Protect Our Lakota Kids

The Truth About Vanessa Wells: Crawling through the mud is where the bad guys hide their crimes

According to the media narrative that Fox 19 in Cincinnati has tried to establish, and many of the liberal losers within the Rinos for Lakota group, they think the revelation of the bad things that Lakota superintendent Matt Miller has done, which Vanessa Wells revealed, was out of revenge because she was not elected to the school board during the last election. Such a suggestion is really ridiculous, especially when the real story is known. I speak with Vanessa Wells a lot, sometimes every few hours during a day, so I have a pretty good understanding of what she is doing and why she does it. I also understand why people didn’t want me to work with her and tried to convince me that she was dangerous and out of control. I wasn’t born yesterday. Usually, people don’t like someone because they don’t want to live up to the measure that a harder-working person applies to others. Or, their value systems just aren’t compatible. In Vanessa’s case, it’s likely both; she has a high moral value for how things should work, making political people very upset. And she is sharp as a tack, more intelligent than many lawyers that I know. It is not surprising that she has so many lawyers in her orbit right now because they are attracted to her intelligence and sense of justice. And I said to Vanessa recently what I thought about those election results last year where she fell short of winning.

There is a story to that, which I’ll get into shortly, but I’m glad she isn’t on the school board. She is far more influential behind the scenes than she ever would have been in an “official” role. I think Darbi Boddy has done a great job on the school board. I’d love to have more people like her on the school board. But you also need people like Vanessa Wells to work in the trenches, crawl through the mud where all the bad stuff is hidden and where the radical union elements conduct all their malice. I’m a big fan of Vanessa Wells, and I’m glad she is doing what she’s doing. Lakota is far better off because of her.

I remember when Lynda O’Conner introduced me to Vanessa Wells as a proposed school board member. Lynda is now the Lakota school board president, and I wanted to help her get more conservative votes on the school board that more adequately represented the actual residents of Butler County, Ohio. Vanessa was sharp and willing to learn all she could. But as we got closer to the election, and we had to do fundraising for the candidates, and she had to appear at events to get on the Republican Party slate card, Vanessa’s people were not happy with her. They were worried she would go from a rag-tag freedom fighter and concerned mom to a sell-out politician from their perspective, just like all the other sell-outs in the world. I assured Vanessa that wouldn’t be the case, but she was having doubts as the election drew near. And after she won a lawsuit against Lakota schools, Lynda started pushing Vanessa away, so things were getting rough for everyone to be in the same room together. We gave Vanessa a campaign manager to help her with the tasks of winning an election, Bruce Jones, the outstanding fiscal officer of West Chester, and the guy Sheriff Jones wanted to replace Roger Reynolds with as the Butler County Auditor, but the more structure we gave Vanessa, the less authentic she felt her ambitions for the job were, and she was becoming miserable. 

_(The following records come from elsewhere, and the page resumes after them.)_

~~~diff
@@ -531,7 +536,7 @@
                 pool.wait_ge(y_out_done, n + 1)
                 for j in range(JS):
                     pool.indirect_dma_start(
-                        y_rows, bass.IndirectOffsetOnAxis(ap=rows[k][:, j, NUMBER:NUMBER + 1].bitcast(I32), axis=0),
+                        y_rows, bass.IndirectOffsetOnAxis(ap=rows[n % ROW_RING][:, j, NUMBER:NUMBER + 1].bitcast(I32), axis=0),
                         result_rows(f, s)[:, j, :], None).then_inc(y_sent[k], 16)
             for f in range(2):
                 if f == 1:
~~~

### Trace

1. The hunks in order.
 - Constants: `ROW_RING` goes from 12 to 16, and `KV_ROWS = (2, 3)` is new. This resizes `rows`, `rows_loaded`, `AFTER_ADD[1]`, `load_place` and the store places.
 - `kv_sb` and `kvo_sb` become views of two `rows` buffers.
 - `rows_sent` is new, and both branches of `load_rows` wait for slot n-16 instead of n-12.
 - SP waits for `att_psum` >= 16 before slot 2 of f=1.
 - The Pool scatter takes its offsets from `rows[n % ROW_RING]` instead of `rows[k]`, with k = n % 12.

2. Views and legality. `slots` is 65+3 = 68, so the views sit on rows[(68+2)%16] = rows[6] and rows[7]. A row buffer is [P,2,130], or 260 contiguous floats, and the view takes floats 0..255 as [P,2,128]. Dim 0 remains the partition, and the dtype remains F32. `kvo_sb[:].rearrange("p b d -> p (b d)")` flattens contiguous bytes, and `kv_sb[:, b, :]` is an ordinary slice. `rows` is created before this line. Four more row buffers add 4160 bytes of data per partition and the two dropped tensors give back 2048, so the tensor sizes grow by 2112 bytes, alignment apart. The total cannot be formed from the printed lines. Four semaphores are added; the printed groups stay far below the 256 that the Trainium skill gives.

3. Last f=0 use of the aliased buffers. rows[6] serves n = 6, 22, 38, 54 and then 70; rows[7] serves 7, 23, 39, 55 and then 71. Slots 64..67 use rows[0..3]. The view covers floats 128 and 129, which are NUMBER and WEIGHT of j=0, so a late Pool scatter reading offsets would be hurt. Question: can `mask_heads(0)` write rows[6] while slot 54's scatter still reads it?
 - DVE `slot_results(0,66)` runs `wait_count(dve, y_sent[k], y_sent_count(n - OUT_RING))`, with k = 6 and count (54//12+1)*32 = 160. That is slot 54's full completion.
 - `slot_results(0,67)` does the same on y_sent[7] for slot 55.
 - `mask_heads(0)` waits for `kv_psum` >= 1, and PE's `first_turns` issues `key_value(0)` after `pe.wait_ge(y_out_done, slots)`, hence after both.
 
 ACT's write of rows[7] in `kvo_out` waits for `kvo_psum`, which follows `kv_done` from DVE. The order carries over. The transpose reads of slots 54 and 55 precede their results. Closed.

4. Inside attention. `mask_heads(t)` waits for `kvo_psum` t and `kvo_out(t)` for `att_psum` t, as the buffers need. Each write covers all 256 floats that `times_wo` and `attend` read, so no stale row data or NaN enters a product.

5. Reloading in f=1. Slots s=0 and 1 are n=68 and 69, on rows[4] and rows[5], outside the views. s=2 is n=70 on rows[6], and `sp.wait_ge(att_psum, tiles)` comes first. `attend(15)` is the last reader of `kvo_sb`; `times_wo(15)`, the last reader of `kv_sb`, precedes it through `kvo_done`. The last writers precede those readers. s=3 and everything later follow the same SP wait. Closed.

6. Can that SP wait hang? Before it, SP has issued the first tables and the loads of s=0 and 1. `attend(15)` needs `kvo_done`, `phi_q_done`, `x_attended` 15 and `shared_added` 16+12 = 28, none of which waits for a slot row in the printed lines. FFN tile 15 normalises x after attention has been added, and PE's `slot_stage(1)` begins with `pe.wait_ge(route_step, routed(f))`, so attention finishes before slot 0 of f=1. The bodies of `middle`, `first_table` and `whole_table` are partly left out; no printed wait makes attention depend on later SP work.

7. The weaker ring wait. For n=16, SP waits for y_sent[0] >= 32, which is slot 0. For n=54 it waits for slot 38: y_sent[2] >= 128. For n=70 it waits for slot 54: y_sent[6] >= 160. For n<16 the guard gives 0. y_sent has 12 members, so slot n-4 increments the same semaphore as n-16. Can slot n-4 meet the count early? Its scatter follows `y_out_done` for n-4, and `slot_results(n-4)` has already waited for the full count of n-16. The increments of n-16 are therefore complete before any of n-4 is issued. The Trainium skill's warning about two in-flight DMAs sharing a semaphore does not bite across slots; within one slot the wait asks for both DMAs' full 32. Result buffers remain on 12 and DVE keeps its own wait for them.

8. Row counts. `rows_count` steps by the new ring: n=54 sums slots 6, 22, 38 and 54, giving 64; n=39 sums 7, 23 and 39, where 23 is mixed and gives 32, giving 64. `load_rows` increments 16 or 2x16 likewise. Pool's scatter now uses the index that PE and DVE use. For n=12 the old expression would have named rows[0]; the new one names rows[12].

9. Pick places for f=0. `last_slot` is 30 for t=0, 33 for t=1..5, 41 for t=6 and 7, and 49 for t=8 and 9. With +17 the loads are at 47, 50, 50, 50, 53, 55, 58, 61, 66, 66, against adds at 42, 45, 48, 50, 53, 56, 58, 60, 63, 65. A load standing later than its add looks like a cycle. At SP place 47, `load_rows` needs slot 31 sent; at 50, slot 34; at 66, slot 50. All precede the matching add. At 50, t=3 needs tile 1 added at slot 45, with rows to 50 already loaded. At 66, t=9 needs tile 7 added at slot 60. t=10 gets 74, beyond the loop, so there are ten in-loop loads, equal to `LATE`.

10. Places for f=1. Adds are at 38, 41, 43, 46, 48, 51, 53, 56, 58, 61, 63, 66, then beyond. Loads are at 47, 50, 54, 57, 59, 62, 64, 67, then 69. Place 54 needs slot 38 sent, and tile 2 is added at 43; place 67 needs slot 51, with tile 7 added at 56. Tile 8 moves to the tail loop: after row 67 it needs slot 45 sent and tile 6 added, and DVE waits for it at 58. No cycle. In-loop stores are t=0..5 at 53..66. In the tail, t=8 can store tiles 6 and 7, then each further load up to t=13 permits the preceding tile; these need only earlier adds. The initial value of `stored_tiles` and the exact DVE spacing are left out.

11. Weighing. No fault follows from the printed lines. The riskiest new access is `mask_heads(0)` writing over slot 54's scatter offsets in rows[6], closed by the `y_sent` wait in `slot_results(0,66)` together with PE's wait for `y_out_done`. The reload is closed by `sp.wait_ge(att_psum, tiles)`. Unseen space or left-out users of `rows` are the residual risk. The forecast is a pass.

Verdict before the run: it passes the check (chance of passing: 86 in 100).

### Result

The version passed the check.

Vanessa approached me several weeks before the November election because she wanted out and to drop off the slate card for the Republican Party of Butler County. She was worried that I would be very angry. But I understood. She worried that if she dropped off, it would make me look bad to the eyes of all the movers and shakers. I told her I understood, that everyone involved had seen more than a few rough elections and that I didn’t care. I told her I wanted her to feel good about what she was doing and that, ultimately, she had to do what she thought was right. So, she dropped off the Republican slate card and ran independently. Of course, I heard about it from just about everyone, but I didn’t try to talk Vanessa out of her decision. Without the slate card inclusion, Vanessa won 5000 votes when the election came around. Darby Boddy and Isaac Adi, who stayed on the card, were the top vote-getters, and if Vanessa had stayed with it, she would have easily have beaten Kelly Casper. The radical union element just didn’t have enough gas to get much more than 7000 votes, so many of our thoughts about voter engagement and turnout, if given conservative options, turned out to be true. Vanessa, without party identification on election day, did exceptionally well. So, there is no shame in what she did or her performance. And there certainly isn’t any desire for revenge. We were all surprised she did as well as she did without the Republican endorsement. Without endorsements, she might have won anyway because she performed so strongly. Any thoughts anybody might have about Vanessa Wells wanting to get revenge on Lakota schools because she didn’t win the school board race simply don’t understand the situation. 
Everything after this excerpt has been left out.